Slashdot gets worse every day... Pipedot: News for nerds, without the corporate slant
I recall hearing a calculation on the radio: if we keep expanding our energy use at the present rate, in 2000 years, we will need more energy than all the stars in our galaxy produce.
True, but we won't be around to see it, because of the black hole that will be created by the mass of all of the disco records we'll have produced by then.
I don't care if it's 90,000 hectares. That lake was not my doing.
His math works out, averaged over a year:
500e18 J/(356*24*3600 s) = 15.85e12 W
The other possible solution would be bulk energy storage.
... and a third solution is demand shifting via variable pricing. The biggest use of electricity in India is running irrigation pumps. There is no particular reason the pumps need to run everyday, so if you raise the price of electricity on cloudy days, the pumps can be idled. Problem solved.
if we keep expanding our energy use at the present rate, in 2000 years, we will need more energy than all the stars in our galaxy produce.

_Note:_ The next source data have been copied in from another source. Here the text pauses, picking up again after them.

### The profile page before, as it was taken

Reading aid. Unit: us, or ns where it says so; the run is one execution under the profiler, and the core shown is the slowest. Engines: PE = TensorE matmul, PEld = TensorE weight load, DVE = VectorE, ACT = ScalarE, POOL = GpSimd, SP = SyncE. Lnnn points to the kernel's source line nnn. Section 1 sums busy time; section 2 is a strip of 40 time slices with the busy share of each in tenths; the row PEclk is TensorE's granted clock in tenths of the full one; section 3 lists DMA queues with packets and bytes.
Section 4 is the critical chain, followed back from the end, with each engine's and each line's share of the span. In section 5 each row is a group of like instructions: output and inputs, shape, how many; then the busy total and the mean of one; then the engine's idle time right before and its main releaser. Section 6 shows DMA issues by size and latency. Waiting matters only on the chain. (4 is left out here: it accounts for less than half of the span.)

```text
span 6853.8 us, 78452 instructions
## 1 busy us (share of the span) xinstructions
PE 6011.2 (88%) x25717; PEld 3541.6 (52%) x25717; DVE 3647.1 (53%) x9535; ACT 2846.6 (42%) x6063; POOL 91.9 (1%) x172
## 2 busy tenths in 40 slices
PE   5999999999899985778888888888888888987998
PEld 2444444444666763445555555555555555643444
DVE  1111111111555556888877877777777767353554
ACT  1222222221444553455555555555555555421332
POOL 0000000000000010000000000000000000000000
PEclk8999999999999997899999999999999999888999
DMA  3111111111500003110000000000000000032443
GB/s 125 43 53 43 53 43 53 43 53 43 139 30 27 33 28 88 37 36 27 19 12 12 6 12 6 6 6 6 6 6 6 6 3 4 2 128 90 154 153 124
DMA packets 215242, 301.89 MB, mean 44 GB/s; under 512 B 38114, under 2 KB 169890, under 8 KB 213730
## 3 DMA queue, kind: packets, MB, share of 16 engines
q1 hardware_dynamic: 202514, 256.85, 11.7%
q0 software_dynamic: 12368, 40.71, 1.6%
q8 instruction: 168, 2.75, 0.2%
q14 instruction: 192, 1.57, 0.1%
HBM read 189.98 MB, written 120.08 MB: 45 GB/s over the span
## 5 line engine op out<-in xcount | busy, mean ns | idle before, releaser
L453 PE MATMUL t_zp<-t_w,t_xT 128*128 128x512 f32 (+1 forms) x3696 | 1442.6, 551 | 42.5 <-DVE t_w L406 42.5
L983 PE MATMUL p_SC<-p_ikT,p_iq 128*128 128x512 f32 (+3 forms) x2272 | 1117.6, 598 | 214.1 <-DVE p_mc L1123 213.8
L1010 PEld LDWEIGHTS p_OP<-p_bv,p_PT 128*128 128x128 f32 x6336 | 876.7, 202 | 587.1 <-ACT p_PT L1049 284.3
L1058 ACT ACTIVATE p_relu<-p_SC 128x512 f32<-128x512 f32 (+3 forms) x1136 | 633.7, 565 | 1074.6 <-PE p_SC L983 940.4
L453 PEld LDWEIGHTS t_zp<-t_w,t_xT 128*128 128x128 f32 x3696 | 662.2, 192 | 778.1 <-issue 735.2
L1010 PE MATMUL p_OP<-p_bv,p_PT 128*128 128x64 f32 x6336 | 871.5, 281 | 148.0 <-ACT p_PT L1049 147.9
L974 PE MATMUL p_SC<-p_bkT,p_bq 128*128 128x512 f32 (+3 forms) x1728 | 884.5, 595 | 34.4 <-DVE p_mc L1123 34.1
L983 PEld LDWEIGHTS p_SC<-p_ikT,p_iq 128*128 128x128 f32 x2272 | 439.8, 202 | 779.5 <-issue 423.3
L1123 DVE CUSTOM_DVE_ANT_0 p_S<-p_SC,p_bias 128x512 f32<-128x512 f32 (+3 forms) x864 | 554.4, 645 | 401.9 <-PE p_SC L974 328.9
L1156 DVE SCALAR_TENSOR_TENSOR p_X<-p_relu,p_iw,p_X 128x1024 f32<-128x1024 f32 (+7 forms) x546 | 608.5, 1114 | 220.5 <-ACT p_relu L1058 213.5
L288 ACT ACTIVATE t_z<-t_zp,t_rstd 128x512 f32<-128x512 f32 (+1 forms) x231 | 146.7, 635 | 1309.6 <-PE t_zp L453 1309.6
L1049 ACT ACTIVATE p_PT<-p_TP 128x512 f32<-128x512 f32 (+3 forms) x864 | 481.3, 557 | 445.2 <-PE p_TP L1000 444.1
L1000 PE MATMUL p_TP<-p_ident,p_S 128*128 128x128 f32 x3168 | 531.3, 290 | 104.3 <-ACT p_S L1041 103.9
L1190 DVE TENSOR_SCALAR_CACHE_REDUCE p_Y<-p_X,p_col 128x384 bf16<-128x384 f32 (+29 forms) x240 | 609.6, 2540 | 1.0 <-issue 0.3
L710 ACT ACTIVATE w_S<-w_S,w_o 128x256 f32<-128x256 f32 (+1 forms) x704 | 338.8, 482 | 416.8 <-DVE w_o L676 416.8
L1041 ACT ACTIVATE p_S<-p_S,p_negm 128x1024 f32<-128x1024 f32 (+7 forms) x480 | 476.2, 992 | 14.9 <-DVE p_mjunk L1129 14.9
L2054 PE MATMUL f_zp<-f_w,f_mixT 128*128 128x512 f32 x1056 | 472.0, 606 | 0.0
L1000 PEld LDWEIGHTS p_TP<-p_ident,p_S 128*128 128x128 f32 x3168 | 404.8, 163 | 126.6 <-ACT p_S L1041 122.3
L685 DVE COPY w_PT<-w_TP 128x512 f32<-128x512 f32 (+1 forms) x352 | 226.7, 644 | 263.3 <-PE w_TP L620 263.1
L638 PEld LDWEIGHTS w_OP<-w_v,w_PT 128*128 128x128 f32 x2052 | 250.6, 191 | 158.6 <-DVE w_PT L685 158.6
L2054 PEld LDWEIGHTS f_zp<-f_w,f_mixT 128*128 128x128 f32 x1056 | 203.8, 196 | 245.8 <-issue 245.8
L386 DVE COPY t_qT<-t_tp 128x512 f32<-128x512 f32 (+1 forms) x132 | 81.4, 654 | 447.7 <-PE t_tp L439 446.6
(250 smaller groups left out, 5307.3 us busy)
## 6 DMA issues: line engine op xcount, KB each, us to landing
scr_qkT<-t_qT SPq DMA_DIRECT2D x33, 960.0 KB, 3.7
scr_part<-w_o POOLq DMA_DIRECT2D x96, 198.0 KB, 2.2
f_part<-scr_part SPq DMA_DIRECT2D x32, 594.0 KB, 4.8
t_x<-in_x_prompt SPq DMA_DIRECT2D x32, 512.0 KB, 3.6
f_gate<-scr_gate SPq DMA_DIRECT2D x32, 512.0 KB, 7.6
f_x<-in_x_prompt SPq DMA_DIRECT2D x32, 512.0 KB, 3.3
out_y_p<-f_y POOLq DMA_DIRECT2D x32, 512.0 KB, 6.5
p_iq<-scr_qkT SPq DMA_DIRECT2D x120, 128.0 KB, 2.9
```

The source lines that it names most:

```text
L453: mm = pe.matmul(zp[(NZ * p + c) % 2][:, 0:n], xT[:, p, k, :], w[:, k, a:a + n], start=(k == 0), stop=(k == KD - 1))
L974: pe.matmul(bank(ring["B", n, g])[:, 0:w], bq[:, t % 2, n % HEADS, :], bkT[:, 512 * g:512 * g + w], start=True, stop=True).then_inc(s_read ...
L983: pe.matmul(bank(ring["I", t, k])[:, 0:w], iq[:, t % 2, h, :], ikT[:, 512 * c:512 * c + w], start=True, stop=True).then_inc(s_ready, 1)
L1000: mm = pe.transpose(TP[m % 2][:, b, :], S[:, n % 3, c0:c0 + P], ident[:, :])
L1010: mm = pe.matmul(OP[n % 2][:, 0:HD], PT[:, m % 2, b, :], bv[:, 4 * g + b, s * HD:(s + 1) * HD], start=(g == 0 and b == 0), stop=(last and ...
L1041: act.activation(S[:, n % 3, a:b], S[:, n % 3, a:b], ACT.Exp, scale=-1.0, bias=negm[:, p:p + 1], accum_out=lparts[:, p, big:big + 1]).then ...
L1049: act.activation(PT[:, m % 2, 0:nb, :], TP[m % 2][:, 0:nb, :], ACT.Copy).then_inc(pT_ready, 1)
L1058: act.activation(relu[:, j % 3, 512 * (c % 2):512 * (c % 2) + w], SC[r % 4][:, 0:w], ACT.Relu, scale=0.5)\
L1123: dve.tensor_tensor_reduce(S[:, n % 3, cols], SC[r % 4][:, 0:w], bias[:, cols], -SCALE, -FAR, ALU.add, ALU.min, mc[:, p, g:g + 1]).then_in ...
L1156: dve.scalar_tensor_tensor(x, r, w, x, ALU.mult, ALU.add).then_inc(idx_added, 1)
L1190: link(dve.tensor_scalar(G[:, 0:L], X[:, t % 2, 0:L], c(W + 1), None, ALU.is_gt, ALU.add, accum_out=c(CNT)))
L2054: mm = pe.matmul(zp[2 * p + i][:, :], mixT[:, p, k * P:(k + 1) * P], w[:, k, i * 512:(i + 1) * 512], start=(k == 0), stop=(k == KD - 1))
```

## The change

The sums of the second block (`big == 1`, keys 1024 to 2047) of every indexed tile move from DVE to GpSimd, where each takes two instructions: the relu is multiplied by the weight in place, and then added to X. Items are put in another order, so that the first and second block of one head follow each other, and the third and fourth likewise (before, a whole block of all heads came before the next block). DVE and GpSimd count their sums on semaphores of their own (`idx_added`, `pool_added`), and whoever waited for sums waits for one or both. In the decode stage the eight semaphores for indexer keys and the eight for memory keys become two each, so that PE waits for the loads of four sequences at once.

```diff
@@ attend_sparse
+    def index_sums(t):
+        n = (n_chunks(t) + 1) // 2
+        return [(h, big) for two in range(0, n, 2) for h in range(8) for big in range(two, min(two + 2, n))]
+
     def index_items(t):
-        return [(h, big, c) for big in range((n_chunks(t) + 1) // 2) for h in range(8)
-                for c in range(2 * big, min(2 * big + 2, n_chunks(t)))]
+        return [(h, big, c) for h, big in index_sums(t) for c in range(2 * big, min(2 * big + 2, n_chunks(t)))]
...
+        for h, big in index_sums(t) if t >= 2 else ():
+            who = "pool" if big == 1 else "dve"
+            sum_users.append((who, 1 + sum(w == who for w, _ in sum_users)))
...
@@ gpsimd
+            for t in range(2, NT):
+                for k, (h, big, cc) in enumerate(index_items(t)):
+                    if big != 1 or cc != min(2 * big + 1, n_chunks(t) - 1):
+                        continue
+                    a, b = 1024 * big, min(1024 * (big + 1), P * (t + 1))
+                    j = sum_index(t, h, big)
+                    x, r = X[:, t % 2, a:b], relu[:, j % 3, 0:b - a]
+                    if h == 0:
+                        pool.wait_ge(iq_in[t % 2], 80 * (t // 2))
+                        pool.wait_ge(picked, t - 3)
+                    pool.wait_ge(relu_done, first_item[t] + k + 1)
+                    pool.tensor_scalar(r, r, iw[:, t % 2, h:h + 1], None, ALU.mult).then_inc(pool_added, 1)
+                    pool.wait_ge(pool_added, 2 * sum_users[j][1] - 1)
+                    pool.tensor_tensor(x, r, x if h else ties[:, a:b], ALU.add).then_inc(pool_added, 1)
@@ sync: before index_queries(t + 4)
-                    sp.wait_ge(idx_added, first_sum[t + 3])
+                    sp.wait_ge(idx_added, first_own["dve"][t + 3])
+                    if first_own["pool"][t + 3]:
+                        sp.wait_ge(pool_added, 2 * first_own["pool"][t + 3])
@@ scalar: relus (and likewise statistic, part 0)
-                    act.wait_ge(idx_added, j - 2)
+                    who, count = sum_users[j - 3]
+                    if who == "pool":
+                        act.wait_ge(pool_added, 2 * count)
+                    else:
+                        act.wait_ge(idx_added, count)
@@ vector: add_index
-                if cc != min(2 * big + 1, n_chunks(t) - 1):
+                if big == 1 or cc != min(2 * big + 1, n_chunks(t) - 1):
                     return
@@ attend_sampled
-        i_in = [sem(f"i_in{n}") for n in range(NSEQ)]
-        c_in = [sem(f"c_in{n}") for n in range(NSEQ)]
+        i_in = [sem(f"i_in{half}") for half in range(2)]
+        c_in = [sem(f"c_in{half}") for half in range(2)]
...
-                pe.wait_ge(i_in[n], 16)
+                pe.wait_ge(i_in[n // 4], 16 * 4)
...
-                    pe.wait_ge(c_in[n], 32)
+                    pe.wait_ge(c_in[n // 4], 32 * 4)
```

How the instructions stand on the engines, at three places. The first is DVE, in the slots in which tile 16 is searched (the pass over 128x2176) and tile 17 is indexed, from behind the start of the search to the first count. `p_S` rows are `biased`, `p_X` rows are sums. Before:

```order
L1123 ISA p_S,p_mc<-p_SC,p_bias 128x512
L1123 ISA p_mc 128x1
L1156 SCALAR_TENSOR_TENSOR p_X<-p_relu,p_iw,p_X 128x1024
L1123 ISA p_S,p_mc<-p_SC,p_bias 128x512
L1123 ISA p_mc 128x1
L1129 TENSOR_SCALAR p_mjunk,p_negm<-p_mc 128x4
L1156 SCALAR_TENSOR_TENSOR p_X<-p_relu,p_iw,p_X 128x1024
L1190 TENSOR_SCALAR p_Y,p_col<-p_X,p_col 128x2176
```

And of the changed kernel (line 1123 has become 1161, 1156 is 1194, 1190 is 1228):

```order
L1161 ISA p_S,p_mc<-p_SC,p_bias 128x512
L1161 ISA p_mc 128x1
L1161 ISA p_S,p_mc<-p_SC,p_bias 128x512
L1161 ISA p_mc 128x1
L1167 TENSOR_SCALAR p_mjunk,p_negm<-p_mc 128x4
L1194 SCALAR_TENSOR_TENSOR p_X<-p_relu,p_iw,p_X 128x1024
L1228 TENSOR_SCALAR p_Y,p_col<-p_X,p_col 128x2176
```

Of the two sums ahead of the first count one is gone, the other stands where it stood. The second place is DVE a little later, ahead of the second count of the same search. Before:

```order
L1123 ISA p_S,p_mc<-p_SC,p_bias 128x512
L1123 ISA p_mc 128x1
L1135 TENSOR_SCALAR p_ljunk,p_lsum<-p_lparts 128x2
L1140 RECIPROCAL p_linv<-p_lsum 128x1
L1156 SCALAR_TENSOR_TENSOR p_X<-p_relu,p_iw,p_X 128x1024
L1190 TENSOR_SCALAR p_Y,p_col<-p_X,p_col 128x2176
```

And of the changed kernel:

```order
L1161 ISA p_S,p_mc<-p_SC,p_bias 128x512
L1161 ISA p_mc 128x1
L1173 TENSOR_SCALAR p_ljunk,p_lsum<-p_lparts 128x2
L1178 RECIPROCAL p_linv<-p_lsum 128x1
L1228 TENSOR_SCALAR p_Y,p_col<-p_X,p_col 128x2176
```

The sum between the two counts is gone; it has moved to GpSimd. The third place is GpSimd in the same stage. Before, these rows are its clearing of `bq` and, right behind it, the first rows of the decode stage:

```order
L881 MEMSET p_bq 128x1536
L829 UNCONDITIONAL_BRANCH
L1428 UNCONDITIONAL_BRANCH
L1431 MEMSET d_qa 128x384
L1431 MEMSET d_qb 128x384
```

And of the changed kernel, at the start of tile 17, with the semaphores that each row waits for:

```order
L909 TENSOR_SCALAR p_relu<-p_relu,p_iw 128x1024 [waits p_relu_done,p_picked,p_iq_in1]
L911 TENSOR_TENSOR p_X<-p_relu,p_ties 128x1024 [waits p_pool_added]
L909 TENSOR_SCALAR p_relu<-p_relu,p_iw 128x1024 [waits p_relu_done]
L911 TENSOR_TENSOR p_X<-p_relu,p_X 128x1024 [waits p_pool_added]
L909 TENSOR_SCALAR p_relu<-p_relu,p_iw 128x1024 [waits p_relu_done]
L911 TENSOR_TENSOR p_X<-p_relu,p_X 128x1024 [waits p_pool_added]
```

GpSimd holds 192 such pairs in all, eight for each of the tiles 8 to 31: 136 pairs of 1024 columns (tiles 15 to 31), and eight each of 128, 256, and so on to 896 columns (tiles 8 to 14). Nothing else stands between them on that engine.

In America, per capita electrical energy consumption peaked in 2007, is now 6.4% lower, and is continuing to decline. If this trend continues, in 2000 years, the fission of a single atom of U-235 will supply all of our energy needs.
you should consider posting it a 3rd time, just in case.
CLI paste? paste.pr0.tips!
Your calculation is a just bit too simple and optimistic.
Madurai (about 50km away from the power plant) has an average global horizontal irradiance of 224W/m**2.
At 9 degree latitude North, the optimum tilt angle is pretty close to horizontal : 10 degree tilt only brings 2% more irradiance over the year
Total insolation is year * average irradiance ~ 1960kWh
The performance ratio of such a power plant could be around 85%, with cable losses, inverter losses and automated cleaning.
The nominal power of the installation is 648MWp, tested under an irradiance of 1000W/m**2.
So your expected yield is :
1960kWh/(m**2*year)*85%*648MW/(1000W/m**2) ~ 1.1 TWh/year
compared to your result of 1.9 TWh/year.
The plant should pay for itself in less than 8 years, and your calculation wasn't too far off.